As mentioned before, dioxins have been shown to up-regulate expression of P-450 aromatase, leading to increased estrogen synthesis within endometriotic tissue [50]. This is the rationale for the use of aromatase inhibitors to manage endometriosis. After administration, endometriotic lesions have been noted to regress, thus, signifying the need for aromatase in patients with persistent endometriotic lesions [51].

6.11 Key Points and Summary

The role of dioxins in the development of endometriosis remains controversial. Thus far, research has produced varying results, contributing to this uncertainty. Over time, experiments on animals have culminated in the development of correlations between environmental toxins and of endometriosis in mammals. These studies, including those on primates, have propelled current exploration of a possible similar association in humans.

Similarities between dioxin characteristics and risk factors for endometriosis have been noted.
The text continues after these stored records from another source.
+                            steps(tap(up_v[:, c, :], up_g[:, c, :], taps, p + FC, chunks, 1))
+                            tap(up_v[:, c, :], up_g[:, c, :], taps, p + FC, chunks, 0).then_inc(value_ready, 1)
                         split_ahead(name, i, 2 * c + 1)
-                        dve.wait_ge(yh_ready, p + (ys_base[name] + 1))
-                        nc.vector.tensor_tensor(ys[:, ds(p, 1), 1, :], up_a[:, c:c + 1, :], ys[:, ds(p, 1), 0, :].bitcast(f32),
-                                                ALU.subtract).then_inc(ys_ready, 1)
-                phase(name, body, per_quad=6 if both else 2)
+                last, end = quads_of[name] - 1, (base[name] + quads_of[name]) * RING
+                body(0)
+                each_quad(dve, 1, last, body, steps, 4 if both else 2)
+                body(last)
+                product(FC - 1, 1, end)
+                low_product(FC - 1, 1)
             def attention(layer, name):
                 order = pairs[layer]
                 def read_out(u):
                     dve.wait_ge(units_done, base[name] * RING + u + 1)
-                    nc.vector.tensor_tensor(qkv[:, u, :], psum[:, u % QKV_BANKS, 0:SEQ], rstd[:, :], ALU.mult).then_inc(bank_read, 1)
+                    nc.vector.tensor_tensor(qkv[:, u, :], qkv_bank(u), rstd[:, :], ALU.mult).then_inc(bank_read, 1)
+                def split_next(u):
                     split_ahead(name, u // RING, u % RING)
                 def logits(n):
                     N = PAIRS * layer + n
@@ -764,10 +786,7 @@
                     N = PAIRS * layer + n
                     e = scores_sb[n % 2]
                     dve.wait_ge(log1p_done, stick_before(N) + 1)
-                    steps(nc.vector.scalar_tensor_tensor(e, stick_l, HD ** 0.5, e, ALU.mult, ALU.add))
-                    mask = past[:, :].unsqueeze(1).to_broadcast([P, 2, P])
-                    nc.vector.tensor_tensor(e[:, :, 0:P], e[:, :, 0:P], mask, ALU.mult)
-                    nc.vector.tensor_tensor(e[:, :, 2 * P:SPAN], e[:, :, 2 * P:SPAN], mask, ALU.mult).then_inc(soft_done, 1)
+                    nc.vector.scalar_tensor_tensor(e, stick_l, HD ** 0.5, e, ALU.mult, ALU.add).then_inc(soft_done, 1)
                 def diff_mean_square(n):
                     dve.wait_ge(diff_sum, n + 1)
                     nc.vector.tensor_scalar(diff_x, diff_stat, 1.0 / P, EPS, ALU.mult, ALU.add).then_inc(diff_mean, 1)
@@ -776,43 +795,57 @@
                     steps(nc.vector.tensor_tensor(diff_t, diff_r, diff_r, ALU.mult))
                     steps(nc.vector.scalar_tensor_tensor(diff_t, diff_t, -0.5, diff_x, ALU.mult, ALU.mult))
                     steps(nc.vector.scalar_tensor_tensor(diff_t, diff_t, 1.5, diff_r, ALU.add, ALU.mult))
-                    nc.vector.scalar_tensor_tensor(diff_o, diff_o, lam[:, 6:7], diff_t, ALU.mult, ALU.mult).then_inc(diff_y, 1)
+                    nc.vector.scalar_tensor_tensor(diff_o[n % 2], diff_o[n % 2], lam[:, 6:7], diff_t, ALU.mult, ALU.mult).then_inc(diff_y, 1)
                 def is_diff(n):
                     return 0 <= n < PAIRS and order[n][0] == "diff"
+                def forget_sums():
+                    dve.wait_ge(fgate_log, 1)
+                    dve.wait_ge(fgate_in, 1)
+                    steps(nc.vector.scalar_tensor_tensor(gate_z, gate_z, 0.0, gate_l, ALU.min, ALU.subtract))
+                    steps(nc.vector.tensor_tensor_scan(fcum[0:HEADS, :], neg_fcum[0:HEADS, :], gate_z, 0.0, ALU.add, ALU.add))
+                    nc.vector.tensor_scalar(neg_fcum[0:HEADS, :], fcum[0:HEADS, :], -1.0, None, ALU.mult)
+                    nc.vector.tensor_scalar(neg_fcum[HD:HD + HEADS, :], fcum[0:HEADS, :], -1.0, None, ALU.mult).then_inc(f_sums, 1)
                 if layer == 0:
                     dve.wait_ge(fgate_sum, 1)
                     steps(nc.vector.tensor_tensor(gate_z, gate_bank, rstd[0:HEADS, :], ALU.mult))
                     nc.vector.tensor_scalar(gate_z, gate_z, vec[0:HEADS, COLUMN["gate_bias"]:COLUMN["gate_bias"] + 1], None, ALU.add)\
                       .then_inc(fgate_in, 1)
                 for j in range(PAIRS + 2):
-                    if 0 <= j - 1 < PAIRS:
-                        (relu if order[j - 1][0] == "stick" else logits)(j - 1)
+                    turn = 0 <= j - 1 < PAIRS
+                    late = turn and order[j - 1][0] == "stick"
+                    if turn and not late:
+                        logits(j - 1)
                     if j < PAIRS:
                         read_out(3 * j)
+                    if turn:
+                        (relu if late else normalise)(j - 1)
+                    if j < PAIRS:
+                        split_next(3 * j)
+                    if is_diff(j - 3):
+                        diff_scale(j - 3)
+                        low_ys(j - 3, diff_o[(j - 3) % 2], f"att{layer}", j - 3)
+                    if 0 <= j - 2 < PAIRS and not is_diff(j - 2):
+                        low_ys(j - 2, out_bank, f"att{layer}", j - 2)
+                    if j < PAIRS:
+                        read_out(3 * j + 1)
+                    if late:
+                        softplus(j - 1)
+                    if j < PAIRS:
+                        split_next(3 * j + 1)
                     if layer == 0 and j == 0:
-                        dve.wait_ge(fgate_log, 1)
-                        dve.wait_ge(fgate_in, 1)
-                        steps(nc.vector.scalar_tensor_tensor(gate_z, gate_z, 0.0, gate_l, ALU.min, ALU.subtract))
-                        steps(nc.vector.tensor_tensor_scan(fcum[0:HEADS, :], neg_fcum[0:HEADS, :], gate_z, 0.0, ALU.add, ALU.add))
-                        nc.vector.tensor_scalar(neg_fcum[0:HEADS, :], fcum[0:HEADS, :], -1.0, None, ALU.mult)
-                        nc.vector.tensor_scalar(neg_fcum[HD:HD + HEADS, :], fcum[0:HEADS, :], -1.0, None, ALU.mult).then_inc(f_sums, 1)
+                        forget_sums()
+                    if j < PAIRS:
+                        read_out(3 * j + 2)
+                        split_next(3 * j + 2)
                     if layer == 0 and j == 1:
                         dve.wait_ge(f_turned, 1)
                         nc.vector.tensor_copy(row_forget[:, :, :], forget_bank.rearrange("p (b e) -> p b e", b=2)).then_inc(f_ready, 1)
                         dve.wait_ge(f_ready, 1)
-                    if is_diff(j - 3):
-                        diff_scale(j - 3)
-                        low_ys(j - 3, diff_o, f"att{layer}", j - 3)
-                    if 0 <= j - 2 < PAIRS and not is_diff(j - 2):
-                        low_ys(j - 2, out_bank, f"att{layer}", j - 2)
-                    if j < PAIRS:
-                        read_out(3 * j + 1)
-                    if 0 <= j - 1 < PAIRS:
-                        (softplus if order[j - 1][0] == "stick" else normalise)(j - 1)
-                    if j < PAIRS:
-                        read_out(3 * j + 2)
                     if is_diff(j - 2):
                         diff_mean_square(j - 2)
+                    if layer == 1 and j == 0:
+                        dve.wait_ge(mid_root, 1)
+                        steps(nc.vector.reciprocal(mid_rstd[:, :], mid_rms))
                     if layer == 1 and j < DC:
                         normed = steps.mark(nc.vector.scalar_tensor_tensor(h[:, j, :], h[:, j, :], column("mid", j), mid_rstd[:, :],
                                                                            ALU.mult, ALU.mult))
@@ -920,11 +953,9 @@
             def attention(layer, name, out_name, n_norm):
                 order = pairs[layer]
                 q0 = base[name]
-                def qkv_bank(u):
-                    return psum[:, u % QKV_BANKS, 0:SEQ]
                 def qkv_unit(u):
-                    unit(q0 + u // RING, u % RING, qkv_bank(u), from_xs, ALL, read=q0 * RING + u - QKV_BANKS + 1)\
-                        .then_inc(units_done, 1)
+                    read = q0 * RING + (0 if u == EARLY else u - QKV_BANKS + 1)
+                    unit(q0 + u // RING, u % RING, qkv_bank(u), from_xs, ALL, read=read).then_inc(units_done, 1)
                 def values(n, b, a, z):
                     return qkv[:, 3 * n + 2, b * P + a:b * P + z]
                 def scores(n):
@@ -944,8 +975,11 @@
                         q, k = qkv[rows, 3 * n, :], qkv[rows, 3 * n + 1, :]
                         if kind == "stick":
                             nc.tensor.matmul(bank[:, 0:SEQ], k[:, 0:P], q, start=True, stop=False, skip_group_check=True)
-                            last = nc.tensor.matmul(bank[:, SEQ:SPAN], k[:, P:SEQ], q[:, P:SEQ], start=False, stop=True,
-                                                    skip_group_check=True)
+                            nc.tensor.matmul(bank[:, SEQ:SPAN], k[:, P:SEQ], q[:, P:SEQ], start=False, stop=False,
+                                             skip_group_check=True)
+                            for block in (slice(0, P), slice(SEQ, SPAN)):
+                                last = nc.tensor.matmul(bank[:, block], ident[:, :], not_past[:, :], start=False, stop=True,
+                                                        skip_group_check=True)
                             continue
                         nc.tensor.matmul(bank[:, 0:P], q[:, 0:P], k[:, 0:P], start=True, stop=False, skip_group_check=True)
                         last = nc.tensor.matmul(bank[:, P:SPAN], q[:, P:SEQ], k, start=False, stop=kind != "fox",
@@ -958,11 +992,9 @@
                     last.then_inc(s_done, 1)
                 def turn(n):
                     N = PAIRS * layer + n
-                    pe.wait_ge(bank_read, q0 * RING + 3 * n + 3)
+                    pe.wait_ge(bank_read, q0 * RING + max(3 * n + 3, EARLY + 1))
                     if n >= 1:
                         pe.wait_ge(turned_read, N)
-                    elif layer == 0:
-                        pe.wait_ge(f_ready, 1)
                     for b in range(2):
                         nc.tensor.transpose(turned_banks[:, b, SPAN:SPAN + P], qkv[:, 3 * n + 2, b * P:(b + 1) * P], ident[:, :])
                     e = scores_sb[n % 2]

For example, dioxins are lipophilic with long half-lives and accumulate in high fat tissues. Obese females have large amounts of adipose tissue; thus, the more fatty tissue present in the body, the longer it will take dioxins to be eliminated from the body. Given that obesity is a risk factor for endometriosis, a potential link exists between lipophilic compounds such as dioxins and endometriosis. Due to their accumulation in lipids, dioxins can be largely excreted in breast milk and eliminated from the body through lactation, which is believed to be a protective factor against the onset of endometriosis.

Epidemiological studies on endometriosis in association with environmental pollutants have been quite inconsistent in both animal and human studies. Although copious studies investigating the involvement of environmental toxins in endometriosis have produced promising results, no study has demonstrated a direct link nor confirmed a causal relationship between the two. Case-control studies can prove valuable under certain conditions. In addition to a large sample size, controls should be laparoscopically confirmed to be free of endometriosis. Since endometriosis tends to run in families, clinicians should aim to identify family members confirmed or suspected to have endometriosis when taking a family history.